For Linux, there are several interesting pieces, especially as we look at Linpack as one of the key workloads that takes advantage of easy HPC building blocks. RHEL 5.2 comes with 64KB pages. The 64KB pages provides easy performance gains out of the box. The commercial compilers and math libraries provide the tailored and easy exploitation of the POWER6 systems. Running Linpack on clusters is the whole basis for the Top 500 workloads.

It's easy to take advantage of the building blocks in RHEL 5.2. OpenMPI in particular, the Infiniband stack, libraries tuned for the POWER hardware are all included. When we fire up a cluster node, we automatically install these components.

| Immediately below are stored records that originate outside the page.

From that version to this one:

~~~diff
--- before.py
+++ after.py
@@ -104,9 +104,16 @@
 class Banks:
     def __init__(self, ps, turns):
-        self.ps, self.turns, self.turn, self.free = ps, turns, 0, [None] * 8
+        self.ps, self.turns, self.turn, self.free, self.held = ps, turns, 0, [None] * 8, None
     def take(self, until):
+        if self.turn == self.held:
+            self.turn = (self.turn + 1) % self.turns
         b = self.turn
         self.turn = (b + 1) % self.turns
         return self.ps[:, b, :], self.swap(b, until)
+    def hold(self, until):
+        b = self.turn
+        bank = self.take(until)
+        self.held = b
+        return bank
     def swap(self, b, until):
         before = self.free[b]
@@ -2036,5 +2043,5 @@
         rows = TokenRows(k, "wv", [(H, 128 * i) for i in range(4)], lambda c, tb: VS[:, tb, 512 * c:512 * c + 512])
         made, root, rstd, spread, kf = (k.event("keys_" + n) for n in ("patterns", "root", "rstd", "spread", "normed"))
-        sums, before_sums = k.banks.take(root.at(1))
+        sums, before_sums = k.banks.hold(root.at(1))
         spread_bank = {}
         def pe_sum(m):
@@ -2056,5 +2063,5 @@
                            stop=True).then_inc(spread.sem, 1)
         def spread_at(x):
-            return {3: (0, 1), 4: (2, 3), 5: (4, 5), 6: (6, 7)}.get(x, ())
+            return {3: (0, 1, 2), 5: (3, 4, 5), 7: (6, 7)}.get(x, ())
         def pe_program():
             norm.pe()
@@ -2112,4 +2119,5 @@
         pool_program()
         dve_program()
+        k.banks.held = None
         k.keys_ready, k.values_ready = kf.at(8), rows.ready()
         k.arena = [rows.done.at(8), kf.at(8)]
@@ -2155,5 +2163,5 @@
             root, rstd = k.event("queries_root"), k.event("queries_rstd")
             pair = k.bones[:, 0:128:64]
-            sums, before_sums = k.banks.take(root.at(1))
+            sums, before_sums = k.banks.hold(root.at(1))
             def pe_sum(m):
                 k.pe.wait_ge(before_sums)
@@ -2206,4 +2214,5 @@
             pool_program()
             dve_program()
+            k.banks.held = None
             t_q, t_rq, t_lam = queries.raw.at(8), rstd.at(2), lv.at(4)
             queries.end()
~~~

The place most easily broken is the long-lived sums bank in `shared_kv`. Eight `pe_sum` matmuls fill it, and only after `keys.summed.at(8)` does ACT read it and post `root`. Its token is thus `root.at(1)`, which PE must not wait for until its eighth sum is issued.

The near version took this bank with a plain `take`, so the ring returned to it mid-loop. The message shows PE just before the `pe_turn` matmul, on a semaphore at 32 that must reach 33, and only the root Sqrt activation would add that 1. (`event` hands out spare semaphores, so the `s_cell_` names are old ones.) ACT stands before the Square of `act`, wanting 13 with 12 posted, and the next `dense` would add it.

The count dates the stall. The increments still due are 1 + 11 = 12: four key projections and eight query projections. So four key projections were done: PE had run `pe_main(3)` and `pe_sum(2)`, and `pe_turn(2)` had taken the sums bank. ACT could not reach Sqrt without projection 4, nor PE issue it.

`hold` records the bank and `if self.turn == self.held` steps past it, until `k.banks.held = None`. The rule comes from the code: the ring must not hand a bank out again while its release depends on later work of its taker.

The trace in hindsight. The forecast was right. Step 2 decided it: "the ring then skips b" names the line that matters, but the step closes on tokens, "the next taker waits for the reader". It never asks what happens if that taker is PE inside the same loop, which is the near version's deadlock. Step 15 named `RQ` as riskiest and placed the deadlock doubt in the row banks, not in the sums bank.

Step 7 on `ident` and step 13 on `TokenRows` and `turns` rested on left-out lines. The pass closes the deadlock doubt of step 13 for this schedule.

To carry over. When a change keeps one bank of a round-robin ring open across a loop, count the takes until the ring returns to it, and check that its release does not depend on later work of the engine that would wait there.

openmpi including -devel packages
openib
libehca
libibverbs-utils
openssl

These building blocks allow us to take the half-a-teraflop single system Linpack result and begin running it "out-of-the-box" on multiple nodes. There are cluster experts around that I'm learning from. Lots of interesting new challenges in the interconnect technologies and configurations. In this realm, I'm learning that one of the technology shifts emerging is the 10GBe (10GB Ethernet) interconnect vs Infiniband. Infiniband has all sorts of learning curves associated with it. Everytime I try to do something with Infiniband, I'm finding another thing to learn. It'll be interesting to see whether the 10GBe technology will be more like simply plugging in an Ethernet cable and off we go. A good summer project...

Bill Buros

Bill leads an IBM Linux performance team in Austin Tx (the only place really to live in Texas). The team is focused on IBM's Power offerings (old, new, and future) working with IBM's Linux Technology Center (the LTC). While the focus is primarily on Power systems, the team also analyzes and improves overall Linux performance for IBM's xSeries products (both Intel and AMD) , driving performance improvements which are both common for Linux and occasionally unique to the hardware offerings.

Performance analysis techniques, tools, and approaches are nicely common across Linux. Having worked for years in performance, there are still daily reminders of how much there is to learn in this space, so in many ways this blog is simply another vehicle in the continuing journey to becoming a more experienced "performance professional". One of several journeys in life.